◆ **WHAT YOU SHOULD DO**:
Using the records below, give again exactly the lines from the line that contains "cs[:, kt, 0:512]" through the line that contains "0:256], in_=pa[:, 0:256])", both ends included, and only those.
......
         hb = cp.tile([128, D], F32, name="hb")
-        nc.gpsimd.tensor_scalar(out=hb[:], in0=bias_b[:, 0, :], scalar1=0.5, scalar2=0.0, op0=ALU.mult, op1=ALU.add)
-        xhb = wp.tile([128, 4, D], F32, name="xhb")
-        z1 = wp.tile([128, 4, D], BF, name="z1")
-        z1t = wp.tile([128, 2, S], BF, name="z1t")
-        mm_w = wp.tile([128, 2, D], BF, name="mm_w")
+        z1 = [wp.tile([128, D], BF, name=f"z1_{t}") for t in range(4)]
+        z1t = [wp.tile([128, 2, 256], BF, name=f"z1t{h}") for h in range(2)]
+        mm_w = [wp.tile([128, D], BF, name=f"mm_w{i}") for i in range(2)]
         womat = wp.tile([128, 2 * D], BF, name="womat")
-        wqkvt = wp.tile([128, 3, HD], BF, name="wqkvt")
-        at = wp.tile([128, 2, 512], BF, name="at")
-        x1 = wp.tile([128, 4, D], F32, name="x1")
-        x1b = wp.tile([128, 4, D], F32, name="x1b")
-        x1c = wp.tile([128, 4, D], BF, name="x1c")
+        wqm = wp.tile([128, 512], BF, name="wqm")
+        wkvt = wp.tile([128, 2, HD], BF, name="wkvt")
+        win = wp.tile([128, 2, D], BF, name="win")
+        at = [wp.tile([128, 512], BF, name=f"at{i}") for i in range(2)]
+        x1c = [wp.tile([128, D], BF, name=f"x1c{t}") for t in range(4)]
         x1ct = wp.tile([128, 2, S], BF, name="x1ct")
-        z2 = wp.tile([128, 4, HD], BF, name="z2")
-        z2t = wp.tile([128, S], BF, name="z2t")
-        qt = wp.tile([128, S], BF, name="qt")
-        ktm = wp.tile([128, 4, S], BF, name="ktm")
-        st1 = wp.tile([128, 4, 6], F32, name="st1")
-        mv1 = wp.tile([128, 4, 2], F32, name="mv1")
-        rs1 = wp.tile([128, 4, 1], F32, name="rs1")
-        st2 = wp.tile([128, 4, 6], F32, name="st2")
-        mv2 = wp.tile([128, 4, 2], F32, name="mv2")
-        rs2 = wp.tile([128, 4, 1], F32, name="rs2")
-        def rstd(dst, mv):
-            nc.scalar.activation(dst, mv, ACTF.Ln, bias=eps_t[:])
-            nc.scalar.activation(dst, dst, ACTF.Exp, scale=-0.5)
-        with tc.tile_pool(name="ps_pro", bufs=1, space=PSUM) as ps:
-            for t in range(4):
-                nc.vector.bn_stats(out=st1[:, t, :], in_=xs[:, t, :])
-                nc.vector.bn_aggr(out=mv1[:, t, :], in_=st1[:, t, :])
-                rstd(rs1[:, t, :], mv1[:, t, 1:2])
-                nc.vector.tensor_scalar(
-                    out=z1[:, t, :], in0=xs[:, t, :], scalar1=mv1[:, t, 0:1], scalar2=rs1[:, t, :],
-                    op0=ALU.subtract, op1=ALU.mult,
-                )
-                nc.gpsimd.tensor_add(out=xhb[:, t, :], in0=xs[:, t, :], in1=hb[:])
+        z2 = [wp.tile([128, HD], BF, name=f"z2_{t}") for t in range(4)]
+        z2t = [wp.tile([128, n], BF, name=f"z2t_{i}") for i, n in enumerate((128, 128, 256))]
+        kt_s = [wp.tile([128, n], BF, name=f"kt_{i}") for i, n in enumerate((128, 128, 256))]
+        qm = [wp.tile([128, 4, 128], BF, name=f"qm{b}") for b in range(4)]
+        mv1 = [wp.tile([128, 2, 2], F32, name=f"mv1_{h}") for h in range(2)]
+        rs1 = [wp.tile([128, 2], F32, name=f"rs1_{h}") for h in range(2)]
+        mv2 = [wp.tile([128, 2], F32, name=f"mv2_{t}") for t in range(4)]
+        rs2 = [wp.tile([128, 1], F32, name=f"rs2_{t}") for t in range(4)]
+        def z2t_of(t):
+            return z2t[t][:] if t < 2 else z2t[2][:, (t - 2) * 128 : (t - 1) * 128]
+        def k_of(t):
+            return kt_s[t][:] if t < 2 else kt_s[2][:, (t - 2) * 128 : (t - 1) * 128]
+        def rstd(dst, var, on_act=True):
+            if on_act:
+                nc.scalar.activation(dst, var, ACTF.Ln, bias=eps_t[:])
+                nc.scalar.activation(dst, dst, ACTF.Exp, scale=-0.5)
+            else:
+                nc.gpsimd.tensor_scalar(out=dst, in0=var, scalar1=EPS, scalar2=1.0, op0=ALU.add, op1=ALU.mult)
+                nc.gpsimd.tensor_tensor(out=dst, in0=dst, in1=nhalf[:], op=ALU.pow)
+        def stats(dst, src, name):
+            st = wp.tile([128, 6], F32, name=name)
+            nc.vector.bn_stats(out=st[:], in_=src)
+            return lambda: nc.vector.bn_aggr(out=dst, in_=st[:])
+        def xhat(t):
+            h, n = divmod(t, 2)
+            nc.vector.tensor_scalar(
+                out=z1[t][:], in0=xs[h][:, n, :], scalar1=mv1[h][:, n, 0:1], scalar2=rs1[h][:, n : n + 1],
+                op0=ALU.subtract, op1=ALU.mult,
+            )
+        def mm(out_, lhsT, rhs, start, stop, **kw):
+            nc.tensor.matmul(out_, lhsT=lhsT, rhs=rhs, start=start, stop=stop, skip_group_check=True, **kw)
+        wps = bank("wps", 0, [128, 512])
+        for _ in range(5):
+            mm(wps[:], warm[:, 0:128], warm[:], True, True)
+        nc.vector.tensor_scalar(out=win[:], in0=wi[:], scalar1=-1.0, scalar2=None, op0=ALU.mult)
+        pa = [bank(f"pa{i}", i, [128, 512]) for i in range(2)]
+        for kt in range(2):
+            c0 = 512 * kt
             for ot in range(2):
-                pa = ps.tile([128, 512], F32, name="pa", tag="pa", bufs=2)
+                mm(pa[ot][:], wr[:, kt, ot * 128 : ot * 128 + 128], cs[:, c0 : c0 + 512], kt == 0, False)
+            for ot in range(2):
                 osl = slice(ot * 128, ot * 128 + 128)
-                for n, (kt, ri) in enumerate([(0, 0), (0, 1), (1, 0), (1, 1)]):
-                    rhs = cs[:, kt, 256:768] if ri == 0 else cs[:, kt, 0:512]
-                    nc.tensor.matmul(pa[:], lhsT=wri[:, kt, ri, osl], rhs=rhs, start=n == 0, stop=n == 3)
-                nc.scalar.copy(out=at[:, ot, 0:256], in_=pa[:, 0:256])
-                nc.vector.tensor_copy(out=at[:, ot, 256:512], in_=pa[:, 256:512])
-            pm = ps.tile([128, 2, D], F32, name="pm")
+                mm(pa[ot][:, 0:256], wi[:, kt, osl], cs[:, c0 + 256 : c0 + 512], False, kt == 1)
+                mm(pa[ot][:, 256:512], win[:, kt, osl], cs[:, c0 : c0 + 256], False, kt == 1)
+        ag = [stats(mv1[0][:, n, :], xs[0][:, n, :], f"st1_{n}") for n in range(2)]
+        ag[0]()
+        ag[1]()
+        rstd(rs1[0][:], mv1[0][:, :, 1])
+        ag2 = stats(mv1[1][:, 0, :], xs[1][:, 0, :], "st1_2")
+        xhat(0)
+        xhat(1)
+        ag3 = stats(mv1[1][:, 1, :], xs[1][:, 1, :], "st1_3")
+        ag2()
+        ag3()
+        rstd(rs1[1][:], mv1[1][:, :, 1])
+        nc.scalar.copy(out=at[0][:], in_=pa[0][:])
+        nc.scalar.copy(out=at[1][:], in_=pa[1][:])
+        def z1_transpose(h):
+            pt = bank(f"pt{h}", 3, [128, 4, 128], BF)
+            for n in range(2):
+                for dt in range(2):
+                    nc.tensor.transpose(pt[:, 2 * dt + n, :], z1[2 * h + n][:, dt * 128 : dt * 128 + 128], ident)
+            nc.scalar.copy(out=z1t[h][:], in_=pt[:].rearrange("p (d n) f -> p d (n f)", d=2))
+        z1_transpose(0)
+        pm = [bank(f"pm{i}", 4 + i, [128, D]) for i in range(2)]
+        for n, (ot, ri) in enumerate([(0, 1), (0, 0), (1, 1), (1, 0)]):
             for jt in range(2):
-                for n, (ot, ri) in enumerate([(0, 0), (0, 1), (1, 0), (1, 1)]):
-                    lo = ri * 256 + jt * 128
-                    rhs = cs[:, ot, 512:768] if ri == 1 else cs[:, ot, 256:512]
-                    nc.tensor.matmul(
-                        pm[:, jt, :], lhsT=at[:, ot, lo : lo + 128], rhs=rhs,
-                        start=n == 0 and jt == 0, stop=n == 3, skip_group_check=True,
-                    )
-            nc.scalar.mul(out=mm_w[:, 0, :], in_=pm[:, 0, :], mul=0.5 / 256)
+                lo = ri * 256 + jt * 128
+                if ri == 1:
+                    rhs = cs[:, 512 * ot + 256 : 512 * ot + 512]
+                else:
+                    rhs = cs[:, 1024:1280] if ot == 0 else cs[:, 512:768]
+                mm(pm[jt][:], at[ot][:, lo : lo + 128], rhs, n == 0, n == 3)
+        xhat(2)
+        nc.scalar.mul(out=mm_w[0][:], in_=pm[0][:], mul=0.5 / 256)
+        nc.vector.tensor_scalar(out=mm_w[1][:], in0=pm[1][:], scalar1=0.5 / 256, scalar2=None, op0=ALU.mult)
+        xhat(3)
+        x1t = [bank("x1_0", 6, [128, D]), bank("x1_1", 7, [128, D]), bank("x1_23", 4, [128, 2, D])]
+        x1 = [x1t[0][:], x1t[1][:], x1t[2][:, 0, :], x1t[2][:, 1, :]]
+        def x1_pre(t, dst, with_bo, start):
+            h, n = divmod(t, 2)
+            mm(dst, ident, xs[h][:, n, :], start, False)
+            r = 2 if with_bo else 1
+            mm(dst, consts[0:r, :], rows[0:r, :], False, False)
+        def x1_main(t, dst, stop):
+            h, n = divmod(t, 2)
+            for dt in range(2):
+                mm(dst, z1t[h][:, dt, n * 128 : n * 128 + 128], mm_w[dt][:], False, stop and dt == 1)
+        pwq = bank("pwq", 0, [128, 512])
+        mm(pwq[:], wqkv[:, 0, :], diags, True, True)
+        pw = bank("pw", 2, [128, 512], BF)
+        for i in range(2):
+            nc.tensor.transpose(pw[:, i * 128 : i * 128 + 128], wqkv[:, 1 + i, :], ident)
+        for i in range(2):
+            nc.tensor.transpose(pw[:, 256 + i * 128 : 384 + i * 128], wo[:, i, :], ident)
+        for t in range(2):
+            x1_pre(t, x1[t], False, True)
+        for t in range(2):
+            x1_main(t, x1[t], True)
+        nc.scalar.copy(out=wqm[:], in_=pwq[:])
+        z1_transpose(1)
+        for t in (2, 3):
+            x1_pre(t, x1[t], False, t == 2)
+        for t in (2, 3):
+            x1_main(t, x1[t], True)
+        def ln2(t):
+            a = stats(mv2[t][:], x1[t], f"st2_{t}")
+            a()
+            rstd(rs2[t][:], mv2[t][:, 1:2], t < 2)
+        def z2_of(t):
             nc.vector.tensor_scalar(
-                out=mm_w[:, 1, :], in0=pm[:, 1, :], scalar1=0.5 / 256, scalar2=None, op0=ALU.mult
......
◆ **WRITTEN RESPONSE**:
-                    rhs = cs[:, kt, 256:768] if ri == 0 else cs[:, kt, 0:512]
-                    nc.tensor.matmul(pa[:], lhsT=wri[:, kt, ri, osl], rhs=rhs, start=n == 0, stop=n == 3)
-                nc.scalar.copy(out=at[:, ot, 0:256], in_=pa[:, 0:256])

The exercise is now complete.